Nach dem Zweiten Weltkrieg hatte Karl Knobloch in Plessow Aufbauarbeit geleistet, die Freiwillige Feuerwehr trägt bis heute seinen Namen. Die dreiseitige Abhandlung von Johanna-Luise Petzholtz ist voller Fakten: Nach Kriegsende 1945 war ihr Vater demnach in Plessow maßgeblich an der Bekämpfung des Hungers und der Wiederherstellung der Infrastruktur beteiligt. „Er war als Lehrer und als Kantor in der evangelischen Gemeinde bei den Bewohnern sehr beliebt und wurde deshalb von ihnen als Dorfältester gewählt“, schrieb sie. Später wurde er von der Militärkommandantur als Bürgermeister bestätigt.
Es gab viel zu tun: Die Herbsternte musste wegen des Hungers beschleunigt werden.

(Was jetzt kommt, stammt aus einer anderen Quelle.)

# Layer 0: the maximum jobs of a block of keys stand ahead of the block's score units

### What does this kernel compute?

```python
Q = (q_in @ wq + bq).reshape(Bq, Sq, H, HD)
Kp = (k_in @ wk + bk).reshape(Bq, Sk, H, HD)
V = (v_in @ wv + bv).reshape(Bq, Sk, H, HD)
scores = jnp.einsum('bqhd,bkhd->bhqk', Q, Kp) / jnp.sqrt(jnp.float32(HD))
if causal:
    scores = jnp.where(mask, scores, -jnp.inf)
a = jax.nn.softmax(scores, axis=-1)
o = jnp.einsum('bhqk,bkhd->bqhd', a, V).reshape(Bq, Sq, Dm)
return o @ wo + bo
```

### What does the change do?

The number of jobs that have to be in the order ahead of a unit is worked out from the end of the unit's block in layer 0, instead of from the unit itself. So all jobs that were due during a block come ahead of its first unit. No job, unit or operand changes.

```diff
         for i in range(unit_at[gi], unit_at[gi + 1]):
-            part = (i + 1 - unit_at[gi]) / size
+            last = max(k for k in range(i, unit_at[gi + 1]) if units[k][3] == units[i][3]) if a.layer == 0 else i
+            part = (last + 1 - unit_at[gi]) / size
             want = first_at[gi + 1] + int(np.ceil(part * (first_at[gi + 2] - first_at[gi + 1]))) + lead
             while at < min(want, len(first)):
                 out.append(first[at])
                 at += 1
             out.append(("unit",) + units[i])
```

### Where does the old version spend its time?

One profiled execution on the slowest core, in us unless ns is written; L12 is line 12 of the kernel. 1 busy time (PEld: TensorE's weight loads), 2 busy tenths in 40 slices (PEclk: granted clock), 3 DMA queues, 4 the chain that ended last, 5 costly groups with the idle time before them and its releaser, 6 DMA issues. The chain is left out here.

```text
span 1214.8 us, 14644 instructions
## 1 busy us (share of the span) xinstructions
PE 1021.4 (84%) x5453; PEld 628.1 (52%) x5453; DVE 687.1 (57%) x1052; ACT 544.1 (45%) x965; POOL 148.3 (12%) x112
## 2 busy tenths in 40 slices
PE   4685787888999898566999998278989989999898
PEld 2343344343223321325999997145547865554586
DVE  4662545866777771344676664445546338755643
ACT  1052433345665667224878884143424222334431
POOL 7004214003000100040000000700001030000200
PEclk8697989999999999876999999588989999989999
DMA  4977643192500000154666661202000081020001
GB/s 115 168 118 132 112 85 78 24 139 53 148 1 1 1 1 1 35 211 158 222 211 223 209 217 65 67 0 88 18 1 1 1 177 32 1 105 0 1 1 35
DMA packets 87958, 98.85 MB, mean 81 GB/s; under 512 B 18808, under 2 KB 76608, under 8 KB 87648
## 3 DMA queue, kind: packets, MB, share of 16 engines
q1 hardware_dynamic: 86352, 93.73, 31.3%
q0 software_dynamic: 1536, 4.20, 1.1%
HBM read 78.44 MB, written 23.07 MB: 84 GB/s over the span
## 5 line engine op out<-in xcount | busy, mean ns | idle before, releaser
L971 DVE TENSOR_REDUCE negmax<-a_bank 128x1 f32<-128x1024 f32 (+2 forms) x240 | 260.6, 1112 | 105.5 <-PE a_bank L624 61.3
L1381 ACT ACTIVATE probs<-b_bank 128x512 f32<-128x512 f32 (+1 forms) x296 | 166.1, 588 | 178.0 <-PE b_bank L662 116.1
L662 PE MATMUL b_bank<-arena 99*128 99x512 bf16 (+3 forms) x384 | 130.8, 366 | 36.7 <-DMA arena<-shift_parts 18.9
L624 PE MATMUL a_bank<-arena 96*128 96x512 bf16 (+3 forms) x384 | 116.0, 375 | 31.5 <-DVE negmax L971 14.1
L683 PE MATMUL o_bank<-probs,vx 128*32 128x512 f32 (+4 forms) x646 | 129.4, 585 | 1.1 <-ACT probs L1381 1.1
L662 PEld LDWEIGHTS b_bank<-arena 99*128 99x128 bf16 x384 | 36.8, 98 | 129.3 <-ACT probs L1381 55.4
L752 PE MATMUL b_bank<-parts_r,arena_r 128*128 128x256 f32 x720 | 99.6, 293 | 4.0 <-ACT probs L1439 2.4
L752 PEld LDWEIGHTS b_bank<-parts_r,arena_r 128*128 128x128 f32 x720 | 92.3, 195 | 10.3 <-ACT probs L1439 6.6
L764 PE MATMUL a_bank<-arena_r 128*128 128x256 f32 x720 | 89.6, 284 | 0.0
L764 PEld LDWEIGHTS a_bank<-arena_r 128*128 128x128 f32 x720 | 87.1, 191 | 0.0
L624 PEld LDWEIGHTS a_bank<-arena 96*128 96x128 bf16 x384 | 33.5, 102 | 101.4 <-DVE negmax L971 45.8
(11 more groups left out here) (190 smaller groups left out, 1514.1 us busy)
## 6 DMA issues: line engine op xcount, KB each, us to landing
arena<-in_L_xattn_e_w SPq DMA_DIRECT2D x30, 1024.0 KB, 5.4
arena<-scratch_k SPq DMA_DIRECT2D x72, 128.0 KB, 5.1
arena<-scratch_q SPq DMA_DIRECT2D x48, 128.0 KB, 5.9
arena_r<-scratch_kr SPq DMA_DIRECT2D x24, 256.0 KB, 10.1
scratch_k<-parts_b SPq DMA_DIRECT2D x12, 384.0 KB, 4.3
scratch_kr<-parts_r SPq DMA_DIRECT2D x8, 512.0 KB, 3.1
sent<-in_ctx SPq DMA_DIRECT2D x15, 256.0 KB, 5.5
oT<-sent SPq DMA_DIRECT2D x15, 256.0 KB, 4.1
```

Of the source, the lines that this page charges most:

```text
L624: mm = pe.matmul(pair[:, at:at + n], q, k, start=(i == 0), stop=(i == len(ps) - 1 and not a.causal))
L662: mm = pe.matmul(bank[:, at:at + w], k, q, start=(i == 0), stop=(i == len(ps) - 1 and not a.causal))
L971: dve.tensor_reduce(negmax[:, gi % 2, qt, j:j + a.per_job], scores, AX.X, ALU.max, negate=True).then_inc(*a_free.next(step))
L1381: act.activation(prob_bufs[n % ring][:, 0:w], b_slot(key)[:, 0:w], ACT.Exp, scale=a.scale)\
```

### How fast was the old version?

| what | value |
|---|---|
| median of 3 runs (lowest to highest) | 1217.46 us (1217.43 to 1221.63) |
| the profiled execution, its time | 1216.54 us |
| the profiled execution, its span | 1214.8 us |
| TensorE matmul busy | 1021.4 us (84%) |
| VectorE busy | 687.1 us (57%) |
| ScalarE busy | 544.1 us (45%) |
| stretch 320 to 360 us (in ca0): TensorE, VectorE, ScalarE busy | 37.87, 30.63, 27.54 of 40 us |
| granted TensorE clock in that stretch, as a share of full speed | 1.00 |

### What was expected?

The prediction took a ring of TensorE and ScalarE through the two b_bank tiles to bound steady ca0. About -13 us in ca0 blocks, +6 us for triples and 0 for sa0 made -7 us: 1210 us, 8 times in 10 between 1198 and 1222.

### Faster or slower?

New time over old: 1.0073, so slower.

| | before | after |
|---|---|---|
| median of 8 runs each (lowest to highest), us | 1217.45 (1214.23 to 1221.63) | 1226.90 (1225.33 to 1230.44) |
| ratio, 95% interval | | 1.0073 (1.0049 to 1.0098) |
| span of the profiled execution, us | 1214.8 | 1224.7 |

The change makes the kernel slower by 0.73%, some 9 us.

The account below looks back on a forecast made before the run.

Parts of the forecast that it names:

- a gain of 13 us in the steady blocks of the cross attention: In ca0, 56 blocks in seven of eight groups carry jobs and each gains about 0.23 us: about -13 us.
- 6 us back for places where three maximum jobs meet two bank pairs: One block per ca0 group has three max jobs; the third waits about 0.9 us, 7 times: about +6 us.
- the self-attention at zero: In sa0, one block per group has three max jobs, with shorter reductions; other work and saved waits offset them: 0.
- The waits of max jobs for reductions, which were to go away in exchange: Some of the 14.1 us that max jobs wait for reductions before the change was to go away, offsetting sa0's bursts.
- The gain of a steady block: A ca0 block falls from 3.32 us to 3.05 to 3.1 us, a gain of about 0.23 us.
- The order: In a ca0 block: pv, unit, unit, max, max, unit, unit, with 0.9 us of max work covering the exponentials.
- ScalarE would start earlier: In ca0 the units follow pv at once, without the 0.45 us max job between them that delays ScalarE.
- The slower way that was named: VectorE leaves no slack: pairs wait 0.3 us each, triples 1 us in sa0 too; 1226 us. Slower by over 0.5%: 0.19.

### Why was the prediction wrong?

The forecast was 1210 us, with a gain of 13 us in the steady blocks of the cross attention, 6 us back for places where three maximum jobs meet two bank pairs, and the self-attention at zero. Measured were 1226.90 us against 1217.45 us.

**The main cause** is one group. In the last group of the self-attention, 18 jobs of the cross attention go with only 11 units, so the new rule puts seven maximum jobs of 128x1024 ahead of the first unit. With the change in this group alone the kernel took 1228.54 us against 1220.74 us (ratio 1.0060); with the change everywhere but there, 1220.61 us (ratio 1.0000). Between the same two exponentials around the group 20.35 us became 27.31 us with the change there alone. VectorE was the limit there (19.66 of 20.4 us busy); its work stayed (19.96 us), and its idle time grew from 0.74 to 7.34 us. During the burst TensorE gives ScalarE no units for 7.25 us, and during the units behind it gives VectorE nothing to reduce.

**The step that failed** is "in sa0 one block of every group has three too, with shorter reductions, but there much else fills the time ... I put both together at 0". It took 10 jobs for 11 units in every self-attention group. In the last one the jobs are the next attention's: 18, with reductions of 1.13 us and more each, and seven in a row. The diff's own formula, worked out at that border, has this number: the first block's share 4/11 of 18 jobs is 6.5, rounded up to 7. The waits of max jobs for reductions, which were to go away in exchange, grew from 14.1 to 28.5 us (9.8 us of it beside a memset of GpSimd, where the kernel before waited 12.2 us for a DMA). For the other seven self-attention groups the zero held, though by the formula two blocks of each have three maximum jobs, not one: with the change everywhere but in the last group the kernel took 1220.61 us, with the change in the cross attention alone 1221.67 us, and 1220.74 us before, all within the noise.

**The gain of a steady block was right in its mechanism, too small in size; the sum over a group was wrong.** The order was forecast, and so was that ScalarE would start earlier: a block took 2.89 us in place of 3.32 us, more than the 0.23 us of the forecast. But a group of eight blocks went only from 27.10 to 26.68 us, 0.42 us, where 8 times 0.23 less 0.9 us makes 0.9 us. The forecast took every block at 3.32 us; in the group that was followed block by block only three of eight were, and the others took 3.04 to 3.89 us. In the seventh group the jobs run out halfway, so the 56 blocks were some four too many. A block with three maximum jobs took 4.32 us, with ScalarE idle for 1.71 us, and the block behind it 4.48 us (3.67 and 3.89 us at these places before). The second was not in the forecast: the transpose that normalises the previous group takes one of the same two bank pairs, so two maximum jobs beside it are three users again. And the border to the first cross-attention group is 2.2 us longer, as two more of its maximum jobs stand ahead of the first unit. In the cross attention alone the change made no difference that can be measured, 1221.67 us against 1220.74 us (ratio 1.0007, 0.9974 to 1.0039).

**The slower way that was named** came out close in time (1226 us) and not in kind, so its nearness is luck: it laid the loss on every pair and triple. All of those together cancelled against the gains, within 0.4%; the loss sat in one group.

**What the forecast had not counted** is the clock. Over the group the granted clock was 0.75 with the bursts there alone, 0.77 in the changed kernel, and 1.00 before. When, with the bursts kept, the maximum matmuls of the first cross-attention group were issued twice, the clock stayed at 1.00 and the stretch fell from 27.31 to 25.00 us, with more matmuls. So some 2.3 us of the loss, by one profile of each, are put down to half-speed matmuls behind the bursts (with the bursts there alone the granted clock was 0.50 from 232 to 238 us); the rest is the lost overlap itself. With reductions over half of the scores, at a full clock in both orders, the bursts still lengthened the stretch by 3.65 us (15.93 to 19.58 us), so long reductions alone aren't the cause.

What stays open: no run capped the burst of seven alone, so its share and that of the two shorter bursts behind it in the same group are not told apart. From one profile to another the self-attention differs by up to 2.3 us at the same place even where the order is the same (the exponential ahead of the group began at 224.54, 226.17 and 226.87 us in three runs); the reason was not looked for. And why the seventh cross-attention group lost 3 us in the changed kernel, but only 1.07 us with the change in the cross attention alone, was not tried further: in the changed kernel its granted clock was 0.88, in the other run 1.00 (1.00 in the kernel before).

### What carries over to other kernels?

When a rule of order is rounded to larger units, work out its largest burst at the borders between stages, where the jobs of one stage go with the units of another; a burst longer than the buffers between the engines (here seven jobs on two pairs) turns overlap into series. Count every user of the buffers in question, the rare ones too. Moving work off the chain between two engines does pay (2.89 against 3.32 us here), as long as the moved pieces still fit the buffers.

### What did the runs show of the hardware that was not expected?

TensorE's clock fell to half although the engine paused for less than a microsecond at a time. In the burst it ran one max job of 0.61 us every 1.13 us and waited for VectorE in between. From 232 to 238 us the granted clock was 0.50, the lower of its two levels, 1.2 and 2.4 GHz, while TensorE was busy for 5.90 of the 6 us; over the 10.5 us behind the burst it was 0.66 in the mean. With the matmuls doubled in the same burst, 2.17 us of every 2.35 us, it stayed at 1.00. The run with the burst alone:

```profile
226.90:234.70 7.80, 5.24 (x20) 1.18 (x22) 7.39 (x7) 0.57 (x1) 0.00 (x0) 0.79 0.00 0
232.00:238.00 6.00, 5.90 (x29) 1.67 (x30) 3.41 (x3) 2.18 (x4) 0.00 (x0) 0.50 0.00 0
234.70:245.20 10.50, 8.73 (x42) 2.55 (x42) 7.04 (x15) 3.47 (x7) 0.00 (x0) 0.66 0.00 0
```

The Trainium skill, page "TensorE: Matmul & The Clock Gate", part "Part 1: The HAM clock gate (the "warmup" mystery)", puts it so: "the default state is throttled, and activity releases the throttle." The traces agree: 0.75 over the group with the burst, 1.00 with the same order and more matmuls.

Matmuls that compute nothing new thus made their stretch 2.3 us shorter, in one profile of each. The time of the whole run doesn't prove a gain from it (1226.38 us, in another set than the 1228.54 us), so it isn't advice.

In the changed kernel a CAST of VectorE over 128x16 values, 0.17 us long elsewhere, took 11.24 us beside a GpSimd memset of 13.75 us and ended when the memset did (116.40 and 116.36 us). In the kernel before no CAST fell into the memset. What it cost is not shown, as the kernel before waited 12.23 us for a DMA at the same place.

Der Schulunterricht für 150 Schüler, darunter viele aus Umsiedlerfamilien, war durch Schulleiter Knobloch zu organisieren. Im Oktober wurde das Bodenreformland an 400 Landnehmer übergeben und im März 1946 ein Laden eröffnet, Knobloch hatte dazu den Einzelhändler Aschendorff aus Pommern gewinnen können. Er mobilisierte die Bürger, warb Handwerker, um 1947 einen zweiten Klassenraum zu schaffen, eine Badestelle am Plessower See sowie einen Sport- und Festplatz zu bauen, alles neben der Tätigkeit als Lehrer und Kantor.
Der fachliche Arbeitsanteil als Bürgermeister ließ sich „durch verstärkte politische Aktionen immer schwerer durchführen“, wie sich seine Tochter erinnerte. „Zu seinem 65. Geburtstag gelang ihm der Ausstieg aus dem nun ungeliebten Amt. Er konnte sich auf Schule und Kirche konzentrieren.“ Auch im Kalender 1956, dem Todesjahr Karl Knoblochs, finden sich Termine über Termine von Schule, Gemeinderat und Kirchenmusik. Seine Frau Meta Knobloch war ihm als „gute Seele“ eine wichtige Stütze.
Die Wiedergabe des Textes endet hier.